Short answer: standard error
In details:
Let's say we wanna estimate the population mean from sample data.
It makes sense to expect the sample mean to be very close to population mean.
Furthermore, if we keep getting more new sample sets, we would expect the error of our estimate to be smaller.
Taking it one step further, if the means from those sample data set don't differ much, we'd expect the error of estimate to be smaller and vice versa.
So, roughly speaking, standard error of the mean estimate is
* proportional to how much each sample value deviates from sample mean (actually, square root of sum of square difference)
* inversely proportional to sample size (actually, square root of n-2)
How about the standard error of slope estimate in linear regression?
roughly speaking, standard error of the slope estimate is
* proportional to how much each regression predicted value deviates from observed value (actually, square root of sum of square difference)
* inversely proportional to sum of square difference of PREDICTOR.

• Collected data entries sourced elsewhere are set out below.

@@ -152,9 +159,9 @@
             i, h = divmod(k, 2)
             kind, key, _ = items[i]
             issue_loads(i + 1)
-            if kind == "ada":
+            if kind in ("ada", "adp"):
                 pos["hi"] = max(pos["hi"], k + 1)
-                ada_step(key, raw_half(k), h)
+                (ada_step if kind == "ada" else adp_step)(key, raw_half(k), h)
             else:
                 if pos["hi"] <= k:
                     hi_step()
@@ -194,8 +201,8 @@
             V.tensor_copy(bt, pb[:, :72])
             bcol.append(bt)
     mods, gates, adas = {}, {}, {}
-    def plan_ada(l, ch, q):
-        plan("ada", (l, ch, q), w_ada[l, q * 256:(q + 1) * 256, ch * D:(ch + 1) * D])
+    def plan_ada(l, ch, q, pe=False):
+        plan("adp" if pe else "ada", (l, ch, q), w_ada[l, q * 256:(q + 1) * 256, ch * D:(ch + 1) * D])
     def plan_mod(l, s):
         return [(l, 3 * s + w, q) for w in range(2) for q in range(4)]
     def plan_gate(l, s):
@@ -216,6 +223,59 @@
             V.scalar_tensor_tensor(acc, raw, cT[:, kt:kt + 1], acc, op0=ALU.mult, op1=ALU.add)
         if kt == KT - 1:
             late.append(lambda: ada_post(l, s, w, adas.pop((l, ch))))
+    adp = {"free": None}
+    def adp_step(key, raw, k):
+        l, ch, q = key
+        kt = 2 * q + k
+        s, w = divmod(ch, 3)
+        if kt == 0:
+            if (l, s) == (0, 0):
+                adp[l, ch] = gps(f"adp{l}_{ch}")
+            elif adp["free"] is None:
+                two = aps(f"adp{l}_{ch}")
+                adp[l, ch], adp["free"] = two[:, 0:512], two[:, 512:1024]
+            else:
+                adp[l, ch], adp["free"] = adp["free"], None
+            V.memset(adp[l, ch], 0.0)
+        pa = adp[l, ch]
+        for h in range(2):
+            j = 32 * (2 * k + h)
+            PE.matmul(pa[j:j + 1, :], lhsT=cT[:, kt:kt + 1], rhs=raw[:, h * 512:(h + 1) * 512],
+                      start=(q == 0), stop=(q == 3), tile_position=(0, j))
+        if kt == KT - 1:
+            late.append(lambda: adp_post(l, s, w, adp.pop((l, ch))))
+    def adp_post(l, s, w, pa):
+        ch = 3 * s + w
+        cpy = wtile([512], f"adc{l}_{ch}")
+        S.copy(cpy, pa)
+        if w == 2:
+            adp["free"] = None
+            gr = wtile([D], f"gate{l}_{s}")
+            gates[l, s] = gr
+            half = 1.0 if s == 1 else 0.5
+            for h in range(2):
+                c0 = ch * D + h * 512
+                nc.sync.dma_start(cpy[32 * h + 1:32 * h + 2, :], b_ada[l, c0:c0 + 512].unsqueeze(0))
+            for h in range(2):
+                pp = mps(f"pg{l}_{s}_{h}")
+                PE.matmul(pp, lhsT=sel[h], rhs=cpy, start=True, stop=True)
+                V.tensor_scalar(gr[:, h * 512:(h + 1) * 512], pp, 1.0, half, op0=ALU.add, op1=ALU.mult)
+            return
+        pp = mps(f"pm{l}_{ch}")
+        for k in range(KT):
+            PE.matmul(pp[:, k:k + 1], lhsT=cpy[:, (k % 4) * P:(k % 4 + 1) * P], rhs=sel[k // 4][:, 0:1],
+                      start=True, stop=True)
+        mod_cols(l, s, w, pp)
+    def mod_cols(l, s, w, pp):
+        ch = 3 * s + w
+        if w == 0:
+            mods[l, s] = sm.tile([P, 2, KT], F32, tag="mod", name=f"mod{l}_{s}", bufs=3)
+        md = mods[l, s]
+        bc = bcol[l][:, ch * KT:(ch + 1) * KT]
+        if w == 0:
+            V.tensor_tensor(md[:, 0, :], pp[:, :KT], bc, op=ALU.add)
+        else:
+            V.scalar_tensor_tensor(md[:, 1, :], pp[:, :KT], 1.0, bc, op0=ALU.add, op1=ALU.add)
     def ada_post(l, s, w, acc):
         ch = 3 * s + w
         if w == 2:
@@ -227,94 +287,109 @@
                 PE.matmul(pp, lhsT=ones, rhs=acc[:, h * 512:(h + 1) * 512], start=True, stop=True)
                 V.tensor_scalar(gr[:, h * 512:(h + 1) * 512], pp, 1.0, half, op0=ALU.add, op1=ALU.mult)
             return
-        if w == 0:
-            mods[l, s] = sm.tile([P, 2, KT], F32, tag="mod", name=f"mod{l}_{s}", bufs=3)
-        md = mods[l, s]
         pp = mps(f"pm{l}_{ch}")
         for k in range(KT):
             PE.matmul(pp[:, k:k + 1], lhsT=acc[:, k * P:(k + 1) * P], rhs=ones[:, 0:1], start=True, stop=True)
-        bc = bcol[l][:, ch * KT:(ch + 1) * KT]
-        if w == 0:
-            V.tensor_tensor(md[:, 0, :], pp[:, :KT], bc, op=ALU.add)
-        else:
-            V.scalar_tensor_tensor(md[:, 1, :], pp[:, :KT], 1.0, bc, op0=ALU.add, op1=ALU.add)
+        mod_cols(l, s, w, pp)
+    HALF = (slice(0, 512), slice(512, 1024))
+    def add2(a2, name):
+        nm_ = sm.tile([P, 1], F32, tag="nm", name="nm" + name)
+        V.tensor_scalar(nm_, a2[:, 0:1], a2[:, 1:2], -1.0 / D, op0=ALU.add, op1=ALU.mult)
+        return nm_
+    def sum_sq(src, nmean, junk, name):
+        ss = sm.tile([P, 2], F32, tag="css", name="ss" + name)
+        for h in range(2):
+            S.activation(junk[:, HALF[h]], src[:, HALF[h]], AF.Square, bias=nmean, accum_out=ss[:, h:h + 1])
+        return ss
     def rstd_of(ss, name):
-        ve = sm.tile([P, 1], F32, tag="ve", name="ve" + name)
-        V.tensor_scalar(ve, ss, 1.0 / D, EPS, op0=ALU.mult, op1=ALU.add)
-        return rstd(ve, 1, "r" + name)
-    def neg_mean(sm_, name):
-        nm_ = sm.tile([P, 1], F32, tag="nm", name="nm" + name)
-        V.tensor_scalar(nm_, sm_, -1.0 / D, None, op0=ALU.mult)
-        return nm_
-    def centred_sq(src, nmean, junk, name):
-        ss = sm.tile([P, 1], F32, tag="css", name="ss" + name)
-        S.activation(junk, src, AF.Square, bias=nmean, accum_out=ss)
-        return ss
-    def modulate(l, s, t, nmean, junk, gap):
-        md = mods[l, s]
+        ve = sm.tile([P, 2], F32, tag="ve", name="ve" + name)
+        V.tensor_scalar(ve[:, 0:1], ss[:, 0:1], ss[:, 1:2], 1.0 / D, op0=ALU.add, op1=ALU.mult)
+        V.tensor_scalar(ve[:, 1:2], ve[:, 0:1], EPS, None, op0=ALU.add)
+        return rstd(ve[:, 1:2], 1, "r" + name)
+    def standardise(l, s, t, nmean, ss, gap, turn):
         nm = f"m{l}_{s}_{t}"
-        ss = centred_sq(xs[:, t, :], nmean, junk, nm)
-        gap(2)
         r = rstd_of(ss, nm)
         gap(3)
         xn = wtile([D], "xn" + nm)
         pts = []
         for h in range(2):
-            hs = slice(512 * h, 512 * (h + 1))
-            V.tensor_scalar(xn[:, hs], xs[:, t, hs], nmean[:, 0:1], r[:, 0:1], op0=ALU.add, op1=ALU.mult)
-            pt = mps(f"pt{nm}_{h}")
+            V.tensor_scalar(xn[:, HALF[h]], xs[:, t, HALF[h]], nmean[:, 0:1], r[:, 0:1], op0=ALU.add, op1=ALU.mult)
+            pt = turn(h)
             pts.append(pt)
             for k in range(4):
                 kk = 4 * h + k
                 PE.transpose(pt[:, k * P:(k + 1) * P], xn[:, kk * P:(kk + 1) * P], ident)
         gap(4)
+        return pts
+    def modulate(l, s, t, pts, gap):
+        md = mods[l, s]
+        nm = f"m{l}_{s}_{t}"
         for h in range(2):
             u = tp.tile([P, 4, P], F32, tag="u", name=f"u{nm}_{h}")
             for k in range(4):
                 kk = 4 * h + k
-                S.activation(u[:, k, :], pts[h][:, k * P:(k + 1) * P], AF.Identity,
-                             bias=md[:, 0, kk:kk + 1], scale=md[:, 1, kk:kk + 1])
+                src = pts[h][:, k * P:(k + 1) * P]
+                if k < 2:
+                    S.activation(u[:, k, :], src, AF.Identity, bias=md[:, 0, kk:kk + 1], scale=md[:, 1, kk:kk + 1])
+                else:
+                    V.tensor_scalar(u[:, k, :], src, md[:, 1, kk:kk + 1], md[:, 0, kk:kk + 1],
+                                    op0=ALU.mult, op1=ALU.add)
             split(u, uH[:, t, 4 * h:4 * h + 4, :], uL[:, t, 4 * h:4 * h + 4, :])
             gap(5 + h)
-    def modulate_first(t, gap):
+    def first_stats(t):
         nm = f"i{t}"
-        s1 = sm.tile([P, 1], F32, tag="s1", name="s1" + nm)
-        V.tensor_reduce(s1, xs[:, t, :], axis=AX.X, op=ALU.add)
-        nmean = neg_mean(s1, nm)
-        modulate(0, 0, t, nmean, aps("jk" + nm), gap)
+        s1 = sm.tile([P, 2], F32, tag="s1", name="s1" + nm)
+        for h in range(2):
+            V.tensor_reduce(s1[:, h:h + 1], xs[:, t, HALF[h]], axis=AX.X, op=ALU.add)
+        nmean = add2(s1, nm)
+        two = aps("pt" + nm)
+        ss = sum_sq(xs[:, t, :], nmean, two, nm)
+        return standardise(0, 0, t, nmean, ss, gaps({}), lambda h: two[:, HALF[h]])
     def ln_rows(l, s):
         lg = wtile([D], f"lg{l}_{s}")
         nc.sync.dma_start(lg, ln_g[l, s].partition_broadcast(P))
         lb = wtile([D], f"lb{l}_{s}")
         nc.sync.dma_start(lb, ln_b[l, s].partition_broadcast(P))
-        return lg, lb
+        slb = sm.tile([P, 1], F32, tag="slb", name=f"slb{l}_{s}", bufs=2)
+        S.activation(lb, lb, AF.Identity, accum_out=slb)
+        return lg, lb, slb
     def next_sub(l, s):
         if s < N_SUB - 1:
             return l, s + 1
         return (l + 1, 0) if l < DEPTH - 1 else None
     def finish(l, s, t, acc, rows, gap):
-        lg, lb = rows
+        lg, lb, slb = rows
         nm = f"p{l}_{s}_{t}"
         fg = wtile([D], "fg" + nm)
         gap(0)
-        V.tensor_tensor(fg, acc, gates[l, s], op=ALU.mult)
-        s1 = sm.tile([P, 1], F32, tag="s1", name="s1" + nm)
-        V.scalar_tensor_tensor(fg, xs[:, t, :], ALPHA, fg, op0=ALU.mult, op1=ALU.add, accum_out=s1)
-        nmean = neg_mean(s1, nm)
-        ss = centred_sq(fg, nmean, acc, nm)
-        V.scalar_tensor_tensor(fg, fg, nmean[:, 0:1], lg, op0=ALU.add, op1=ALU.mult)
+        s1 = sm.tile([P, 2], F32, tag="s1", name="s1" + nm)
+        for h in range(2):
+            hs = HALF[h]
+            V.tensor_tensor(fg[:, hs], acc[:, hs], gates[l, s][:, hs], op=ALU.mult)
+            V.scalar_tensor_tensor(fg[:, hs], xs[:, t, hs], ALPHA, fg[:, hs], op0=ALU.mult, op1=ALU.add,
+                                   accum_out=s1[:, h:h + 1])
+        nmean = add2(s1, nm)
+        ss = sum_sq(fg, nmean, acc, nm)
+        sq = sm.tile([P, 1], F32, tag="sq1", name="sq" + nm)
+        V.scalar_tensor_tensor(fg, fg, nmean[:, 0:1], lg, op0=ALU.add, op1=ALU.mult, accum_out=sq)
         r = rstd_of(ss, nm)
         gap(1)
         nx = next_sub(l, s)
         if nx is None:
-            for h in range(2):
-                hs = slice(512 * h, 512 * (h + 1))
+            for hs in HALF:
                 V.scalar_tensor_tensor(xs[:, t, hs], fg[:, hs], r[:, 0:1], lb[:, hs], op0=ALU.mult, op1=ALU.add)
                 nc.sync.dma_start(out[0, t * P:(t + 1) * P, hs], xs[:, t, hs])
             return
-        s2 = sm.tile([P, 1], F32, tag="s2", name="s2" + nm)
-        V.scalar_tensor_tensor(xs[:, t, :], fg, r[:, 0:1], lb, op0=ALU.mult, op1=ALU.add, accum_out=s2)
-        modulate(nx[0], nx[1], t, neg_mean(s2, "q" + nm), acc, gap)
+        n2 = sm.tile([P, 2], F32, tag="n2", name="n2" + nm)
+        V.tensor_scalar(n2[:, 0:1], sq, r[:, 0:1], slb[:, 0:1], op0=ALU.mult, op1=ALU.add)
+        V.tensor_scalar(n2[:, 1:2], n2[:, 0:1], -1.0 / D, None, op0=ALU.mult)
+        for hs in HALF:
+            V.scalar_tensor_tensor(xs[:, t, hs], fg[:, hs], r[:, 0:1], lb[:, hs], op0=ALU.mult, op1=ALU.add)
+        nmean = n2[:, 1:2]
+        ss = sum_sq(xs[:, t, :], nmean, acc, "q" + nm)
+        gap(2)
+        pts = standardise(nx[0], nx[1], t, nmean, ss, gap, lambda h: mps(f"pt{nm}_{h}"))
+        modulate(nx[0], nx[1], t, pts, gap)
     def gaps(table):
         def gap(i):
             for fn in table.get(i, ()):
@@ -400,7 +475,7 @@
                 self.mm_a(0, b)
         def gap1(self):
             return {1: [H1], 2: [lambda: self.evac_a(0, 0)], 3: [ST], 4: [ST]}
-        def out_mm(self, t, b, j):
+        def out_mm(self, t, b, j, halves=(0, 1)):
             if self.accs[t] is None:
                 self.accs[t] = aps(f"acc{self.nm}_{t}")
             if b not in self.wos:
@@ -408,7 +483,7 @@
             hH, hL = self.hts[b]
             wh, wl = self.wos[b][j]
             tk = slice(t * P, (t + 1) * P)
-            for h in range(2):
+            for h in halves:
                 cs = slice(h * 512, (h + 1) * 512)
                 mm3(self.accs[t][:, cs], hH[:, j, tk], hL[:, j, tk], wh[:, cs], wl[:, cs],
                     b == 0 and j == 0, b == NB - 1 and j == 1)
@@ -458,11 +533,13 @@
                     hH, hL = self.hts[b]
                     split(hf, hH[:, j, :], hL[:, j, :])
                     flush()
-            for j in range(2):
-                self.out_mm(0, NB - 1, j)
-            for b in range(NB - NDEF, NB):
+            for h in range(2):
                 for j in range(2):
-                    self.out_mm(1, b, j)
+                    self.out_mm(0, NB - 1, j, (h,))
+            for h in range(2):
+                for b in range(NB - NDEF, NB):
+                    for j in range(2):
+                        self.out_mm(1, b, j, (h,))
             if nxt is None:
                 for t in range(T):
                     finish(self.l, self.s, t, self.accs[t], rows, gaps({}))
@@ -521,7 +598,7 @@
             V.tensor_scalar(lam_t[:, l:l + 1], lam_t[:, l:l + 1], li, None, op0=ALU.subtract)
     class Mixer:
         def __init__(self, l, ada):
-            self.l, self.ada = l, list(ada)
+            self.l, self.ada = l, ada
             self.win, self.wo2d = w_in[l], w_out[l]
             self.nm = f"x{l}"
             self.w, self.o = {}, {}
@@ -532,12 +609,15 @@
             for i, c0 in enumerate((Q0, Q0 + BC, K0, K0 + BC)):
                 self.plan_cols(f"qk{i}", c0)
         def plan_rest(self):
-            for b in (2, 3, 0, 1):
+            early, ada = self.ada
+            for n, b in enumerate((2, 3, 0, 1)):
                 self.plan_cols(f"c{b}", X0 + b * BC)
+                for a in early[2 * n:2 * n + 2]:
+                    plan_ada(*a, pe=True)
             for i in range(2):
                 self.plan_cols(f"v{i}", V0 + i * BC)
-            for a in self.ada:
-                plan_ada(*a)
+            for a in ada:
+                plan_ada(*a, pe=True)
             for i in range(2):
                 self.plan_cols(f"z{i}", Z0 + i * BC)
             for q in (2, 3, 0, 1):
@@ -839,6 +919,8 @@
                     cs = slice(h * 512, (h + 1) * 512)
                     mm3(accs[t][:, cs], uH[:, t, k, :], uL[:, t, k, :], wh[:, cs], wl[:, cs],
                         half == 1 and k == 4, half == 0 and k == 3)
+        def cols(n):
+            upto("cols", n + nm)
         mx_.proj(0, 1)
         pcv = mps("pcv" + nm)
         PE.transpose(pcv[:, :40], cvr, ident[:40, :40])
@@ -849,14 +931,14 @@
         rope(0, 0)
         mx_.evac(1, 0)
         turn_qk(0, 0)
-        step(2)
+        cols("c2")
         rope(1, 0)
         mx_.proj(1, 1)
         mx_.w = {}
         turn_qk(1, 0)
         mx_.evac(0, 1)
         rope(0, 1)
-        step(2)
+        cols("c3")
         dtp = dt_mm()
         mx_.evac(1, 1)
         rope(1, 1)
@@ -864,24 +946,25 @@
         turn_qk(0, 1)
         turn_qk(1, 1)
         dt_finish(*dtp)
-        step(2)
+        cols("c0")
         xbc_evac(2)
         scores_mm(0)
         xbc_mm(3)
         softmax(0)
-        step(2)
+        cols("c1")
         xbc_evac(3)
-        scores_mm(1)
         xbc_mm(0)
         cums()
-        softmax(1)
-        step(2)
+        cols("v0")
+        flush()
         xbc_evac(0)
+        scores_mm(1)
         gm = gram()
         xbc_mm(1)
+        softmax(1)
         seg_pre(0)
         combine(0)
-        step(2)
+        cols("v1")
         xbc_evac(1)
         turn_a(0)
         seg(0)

Another words, wider range of your predictor, smaller your standard error .
It actually makes sense. Think about it. Slope = (y2-y1)/(x2-x1)
If y2 and/or y1 is off a little bit
* how much the slope is gonna change given x2 is far away from x1?
* how much the slope is gonna change given x2 is very close to x1?
So, if u are doing a controlled experiment, choose a wider range of predictors.
Closely related is t-statistics, which is defined as
Estimated value/ std error
With a given t-statistic, we can look up a corresponding p-value, which is the probability of obtaining the data if the null hypothesis is true.
95% confidence interval is about estimated value +- 2*std error
If the interval contains 0, you cannot reject the null hypothesis.